Ich will gerade das Handy zurücklegen, als ohne Vorwarnung ein Anruf einkommt. Beinahe wäre ich vor Schreck zusammengefahren. Ich sehe zu Mikołaj. Er kriegt selbstverständlich nichts mit. Schlummert tief und fest weiter, als wäre nichts los. Wer ist das überhaupt? Ich spüre, wie mir etwas Farbe aus dem Gesicht weicht. Es ist Jakub. Eigentlich wäre es ratsamer, den Anruf anzunehmen. Aber Mikołaj schläft noch. Ich wage einen riskanten Schritt in die sicherlich falsche Richtung. Ohne den Polen aus dem Schlaf zu reißen, nehme ich stattdessen den Anruf ab und halte das Handy an das Ohr. Jakub hört sich kein Stück munter an. Eher vorwurfsvoll und gereizt.
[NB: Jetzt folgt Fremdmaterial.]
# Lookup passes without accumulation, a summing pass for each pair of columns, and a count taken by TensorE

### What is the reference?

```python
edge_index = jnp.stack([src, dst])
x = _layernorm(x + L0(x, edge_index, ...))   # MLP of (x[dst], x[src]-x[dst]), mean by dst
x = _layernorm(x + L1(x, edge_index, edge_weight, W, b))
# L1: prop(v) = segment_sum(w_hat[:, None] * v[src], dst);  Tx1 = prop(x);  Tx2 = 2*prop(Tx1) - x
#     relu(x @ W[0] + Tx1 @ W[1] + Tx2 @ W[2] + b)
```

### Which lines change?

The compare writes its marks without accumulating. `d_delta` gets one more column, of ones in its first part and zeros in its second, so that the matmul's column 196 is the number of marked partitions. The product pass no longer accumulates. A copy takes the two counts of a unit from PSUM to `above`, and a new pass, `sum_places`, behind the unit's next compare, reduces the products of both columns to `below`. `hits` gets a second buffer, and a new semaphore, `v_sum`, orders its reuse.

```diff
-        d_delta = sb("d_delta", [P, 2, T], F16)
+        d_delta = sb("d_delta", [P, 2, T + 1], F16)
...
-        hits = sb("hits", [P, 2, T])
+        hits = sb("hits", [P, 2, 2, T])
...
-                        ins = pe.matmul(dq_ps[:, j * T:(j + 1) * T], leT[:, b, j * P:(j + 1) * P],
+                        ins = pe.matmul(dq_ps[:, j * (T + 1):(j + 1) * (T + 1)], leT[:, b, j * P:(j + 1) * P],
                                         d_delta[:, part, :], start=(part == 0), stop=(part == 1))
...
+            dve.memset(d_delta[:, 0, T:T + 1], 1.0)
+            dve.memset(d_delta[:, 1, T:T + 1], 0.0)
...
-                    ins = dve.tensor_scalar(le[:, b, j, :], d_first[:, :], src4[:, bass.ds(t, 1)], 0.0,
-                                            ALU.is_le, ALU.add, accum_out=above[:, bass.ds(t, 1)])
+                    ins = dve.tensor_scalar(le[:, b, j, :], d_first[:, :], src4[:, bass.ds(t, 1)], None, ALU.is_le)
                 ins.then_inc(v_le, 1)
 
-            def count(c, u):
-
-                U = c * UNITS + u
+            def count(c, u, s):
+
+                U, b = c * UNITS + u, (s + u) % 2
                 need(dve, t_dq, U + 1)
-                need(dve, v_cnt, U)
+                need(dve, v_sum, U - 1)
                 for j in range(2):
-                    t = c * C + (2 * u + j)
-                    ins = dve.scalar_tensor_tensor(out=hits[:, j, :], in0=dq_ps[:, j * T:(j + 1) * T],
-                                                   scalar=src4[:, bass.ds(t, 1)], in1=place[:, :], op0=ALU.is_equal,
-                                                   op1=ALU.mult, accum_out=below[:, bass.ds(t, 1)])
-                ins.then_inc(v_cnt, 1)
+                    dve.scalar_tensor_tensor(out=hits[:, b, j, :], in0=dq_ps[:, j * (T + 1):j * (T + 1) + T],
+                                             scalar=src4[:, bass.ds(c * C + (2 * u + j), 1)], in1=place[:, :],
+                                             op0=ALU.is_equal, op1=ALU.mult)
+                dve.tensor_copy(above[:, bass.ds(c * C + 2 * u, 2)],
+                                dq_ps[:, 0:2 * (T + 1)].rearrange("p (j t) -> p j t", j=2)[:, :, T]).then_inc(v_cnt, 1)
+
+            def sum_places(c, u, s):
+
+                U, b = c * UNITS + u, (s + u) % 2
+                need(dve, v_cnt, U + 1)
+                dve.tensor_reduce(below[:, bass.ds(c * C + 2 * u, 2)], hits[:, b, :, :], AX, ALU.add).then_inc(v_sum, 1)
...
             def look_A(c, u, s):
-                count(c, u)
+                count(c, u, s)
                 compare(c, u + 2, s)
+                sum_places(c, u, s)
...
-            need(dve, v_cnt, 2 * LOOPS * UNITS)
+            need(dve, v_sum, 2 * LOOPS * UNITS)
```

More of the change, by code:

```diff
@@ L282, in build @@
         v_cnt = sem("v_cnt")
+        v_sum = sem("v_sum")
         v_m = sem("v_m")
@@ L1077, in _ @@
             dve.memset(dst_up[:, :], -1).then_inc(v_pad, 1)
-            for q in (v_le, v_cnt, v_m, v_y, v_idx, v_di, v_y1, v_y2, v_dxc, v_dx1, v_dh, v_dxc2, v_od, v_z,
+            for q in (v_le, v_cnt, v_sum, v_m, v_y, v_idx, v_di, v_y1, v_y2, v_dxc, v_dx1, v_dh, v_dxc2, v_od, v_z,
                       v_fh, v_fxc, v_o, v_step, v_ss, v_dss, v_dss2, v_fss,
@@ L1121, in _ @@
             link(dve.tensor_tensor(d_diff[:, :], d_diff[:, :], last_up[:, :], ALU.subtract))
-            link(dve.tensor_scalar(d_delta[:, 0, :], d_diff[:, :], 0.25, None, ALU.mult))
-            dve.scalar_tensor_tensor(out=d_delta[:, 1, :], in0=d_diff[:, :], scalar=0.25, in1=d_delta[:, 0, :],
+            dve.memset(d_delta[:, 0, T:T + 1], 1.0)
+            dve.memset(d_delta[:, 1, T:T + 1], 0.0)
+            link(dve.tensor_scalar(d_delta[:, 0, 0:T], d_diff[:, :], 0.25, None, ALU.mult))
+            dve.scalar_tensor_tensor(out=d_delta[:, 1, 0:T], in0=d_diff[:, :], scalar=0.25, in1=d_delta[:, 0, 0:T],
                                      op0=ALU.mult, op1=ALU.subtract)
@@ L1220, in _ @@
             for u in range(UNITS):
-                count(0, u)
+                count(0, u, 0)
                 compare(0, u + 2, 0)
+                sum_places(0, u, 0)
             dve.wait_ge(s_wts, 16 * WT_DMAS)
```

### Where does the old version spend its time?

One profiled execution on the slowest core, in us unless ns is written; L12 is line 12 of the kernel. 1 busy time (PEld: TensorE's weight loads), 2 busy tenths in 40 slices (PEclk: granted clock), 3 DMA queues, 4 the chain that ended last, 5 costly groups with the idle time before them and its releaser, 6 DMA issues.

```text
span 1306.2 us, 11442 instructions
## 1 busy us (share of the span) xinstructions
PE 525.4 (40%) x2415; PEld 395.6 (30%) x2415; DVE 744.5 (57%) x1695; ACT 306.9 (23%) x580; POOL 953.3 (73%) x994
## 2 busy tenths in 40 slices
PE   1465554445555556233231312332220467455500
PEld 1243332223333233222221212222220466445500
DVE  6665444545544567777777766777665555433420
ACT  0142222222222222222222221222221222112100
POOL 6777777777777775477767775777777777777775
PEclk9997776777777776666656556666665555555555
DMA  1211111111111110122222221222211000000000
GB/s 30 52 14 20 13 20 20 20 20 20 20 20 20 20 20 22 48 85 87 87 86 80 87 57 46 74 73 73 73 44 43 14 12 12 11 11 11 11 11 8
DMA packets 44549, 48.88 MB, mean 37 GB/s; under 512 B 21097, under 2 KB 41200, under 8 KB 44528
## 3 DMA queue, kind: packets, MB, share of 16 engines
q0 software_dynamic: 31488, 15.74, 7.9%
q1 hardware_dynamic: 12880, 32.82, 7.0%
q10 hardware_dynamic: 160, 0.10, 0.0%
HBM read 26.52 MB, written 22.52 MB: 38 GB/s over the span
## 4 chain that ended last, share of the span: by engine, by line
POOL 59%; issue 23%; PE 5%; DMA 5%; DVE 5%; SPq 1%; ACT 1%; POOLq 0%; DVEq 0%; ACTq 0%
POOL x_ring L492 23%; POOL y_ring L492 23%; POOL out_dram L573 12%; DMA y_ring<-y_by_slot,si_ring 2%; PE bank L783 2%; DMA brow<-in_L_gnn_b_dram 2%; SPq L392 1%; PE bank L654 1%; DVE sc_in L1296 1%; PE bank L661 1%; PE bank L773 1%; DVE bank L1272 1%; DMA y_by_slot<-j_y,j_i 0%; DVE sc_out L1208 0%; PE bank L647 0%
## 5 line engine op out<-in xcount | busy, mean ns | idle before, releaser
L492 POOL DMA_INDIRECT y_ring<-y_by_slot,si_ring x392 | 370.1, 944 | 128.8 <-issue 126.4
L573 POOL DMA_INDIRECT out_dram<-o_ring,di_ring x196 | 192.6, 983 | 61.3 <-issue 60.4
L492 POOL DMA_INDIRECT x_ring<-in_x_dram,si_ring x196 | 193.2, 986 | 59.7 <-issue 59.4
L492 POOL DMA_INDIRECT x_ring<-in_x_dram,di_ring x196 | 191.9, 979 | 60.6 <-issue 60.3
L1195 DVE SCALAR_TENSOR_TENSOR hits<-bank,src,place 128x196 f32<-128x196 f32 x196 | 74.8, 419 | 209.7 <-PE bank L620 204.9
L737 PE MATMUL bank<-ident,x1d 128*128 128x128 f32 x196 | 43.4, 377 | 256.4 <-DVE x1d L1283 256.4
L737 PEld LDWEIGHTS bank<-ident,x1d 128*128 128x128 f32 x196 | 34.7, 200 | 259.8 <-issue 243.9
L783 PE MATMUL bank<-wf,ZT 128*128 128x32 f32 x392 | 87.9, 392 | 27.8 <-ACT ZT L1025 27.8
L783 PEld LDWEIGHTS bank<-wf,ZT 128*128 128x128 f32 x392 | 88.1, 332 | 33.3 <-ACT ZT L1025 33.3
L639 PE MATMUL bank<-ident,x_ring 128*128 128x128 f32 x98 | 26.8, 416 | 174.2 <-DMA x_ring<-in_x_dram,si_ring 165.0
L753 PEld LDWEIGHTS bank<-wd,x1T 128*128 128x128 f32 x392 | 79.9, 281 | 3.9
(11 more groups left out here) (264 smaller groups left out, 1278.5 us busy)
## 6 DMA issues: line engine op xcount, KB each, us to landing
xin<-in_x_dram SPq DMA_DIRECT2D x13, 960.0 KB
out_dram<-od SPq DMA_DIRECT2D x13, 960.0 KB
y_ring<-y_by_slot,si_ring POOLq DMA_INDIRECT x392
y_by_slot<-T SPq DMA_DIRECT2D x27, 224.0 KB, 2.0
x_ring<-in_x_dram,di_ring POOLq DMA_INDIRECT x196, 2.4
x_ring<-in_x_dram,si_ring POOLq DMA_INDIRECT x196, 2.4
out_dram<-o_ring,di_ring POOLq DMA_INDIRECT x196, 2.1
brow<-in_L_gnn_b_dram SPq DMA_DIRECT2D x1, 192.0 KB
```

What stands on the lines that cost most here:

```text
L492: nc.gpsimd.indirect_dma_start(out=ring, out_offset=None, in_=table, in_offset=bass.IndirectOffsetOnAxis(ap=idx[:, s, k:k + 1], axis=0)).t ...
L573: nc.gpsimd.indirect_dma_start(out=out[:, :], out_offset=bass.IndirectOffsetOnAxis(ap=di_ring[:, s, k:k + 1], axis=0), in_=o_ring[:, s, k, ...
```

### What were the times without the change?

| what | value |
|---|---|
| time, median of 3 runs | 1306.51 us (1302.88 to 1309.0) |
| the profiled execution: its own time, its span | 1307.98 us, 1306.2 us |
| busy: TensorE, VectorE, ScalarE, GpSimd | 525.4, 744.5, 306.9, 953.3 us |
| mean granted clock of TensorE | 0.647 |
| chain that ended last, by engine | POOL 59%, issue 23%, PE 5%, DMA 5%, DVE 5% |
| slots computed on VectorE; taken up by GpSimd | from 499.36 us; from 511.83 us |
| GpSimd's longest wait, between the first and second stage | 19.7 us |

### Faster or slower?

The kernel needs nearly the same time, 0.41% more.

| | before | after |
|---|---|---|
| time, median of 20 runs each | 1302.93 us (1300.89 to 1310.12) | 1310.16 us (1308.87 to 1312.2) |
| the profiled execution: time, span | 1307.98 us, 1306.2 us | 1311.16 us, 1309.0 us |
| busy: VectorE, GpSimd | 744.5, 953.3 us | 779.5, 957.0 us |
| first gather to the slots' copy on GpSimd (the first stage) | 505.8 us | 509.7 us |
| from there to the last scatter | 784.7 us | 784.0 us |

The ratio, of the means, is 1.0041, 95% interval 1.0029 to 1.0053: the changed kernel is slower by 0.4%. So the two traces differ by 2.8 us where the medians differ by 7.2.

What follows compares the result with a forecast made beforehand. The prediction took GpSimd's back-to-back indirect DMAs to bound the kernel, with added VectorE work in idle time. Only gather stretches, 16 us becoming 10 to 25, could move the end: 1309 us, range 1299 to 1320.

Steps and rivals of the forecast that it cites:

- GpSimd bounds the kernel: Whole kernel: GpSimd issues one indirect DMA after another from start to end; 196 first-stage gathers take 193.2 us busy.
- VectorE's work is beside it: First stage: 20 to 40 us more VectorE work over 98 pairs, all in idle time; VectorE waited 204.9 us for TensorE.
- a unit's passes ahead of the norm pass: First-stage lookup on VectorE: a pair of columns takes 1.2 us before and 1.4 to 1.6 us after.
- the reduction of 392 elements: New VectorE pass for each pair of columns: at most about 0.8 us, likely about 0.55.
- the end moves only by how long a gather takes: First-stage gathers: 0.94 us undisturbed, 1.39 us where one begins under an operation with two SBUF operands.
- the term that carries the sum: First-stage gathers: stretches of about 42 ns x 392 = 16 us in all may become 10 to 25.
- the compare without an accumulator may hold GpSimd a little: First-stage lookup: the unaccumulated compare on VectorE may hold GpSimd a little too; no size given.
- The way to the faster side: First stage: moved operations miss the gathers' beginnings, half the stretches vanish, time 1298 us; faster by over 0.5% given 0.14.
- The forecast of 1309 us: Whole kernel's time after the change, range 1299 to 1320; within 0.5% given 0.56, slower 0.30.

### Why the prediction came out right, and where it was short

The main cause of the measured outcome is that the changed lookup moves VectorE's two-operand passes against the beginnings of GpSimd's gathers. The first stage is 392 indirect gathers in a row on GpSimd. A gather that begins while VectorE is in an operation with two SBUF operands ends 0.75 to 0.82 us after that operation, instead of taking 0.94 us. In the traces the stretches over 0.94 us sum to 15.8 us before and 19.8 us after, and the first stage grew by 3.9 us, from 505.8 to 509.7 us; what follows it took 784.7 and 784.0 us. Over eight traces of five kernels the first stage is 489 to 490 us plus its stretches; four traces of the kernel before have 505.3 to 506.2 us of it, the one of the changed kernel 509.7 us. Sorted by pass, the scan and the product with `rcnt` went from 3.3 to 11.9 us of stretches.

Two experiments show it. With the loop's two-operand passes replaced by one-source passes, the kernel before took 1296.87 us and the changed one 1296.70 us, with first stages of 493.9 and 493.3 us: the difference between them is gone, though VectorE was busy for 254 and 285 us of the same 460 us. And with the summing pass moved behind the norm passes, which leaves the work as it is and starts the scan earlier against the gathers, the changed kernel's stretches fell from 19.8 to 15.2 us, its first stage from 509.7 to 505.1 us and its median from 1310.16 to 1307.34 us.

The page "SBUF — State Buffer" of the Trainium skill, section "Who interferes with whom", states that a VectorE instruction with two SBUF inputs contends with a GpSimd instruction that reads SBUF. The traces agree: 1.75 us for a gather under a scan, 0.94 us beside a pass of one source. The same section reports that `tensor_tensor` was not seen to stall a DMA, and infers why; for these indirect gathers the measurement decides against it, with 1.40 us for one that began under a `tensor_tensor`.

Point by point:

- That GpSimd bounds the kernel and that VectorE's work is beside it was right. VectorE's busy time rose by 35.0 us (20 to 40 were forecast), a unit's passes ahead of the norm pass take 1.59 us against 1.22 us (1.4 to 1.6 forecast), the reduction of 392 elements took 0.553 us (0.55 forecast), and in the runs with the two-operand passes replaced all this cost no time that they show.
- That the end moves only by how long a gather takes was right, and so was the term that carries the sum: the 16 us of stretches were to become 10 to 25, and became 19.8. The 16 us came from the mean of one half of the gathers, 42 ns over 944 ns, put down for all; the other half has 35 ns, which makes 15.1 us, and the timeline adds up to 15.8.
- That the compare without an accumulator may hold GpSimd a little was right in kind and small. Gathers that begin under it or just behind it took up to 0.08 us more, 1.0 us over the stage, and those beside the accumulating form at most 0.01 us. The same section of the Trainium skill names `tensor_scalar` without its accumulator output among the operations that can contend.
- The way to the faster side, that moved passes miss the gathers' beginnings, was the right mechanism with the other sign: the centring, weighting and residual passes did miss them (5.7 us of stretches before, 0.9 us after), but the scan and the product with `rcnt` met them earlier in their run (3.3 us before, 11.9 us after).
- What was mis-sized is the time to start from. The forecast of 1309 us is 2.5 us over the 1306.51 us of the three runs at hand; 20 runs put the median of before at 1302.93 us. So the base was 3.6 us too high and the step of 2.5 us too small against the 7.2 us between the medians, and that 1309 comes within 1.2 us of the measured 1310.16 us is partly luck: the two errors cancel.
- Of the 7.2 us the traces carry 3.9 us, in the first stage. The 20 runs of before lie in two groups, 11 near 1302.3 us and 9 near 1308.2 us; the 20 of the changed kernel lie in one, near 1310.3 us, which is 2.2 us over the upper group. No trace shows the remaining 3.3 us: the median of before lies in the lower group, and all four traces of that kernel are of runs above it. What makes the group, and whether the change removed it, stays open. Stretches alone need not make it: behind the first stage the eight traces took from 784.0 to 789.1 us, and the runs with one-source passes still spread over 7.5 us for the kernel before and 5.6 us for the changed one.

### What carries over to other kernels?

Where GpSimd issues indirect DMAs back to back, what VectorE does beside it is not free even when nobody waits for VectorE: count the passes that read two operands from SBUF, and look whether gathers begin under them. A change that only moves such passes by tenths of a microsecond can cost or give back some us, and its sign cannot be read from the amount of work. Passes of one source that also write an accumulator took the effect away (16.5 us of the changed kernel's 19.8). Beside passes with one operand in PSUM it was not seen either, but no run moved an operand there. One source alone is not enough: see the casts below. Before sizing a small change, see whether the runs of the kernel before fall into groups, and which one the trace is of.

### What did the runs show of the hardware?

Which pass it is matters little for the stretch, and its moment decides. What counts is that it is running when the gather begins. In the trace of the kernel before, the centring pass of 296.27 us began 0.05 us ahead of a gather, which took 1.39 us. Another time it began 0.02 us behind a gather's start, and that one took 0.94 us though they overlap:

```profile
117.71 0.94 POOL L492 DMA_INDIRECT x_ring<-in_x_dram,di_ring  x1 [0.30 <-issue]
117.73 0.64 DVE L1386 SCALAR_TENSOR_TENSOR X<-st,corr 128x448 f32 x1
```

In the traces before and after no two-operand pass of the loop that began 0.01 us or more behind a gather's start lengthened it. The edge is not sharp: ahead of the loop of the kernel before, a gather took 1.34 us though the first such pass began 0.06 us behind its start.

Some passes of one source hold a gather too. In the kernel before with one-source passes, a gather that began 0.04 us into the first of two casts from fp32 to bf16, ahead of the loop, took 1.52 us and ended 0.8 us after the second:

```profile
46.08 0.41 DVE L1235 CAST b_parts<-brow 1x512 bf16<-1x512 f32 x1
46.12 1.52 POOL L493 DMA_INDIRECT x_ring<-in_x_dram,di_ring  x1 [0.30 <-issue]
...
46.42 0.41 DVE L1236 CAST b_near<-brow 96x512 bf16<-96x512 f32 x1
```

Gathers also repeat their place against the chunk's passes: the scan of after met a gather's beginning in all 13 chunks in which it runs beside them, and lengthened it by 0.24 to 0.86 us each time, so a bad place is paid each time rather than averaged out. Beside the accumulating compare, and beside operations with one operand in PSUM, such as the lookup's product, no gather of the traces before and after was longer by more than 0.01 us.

Ich kann ihn nicht ganz verstehen, weil er das Gesagte schnell herunterrasselt. Und mit der Hälfte der Wörter kann ich so oder so nichts anfangen. Also lasse ich ihn für die nächsten fünf Minuten reden. Höre der Stimme zu, die einem Mittzwanziger zu gehören scheint. Dass er so extrem jung für sein Alter aussieht, liegt an dem jahrelangen Drogenkonsum. Sie haben nicht nur seine Psyche verändert, sondern auch die körperliche Entwicklung erhebt ich beeinträchtigt. Mit vierzehn soll er angefangen haben; erst knappe zehn Jahre später ist er von ihnen wegekommen. Vielleicht auch erst viel später.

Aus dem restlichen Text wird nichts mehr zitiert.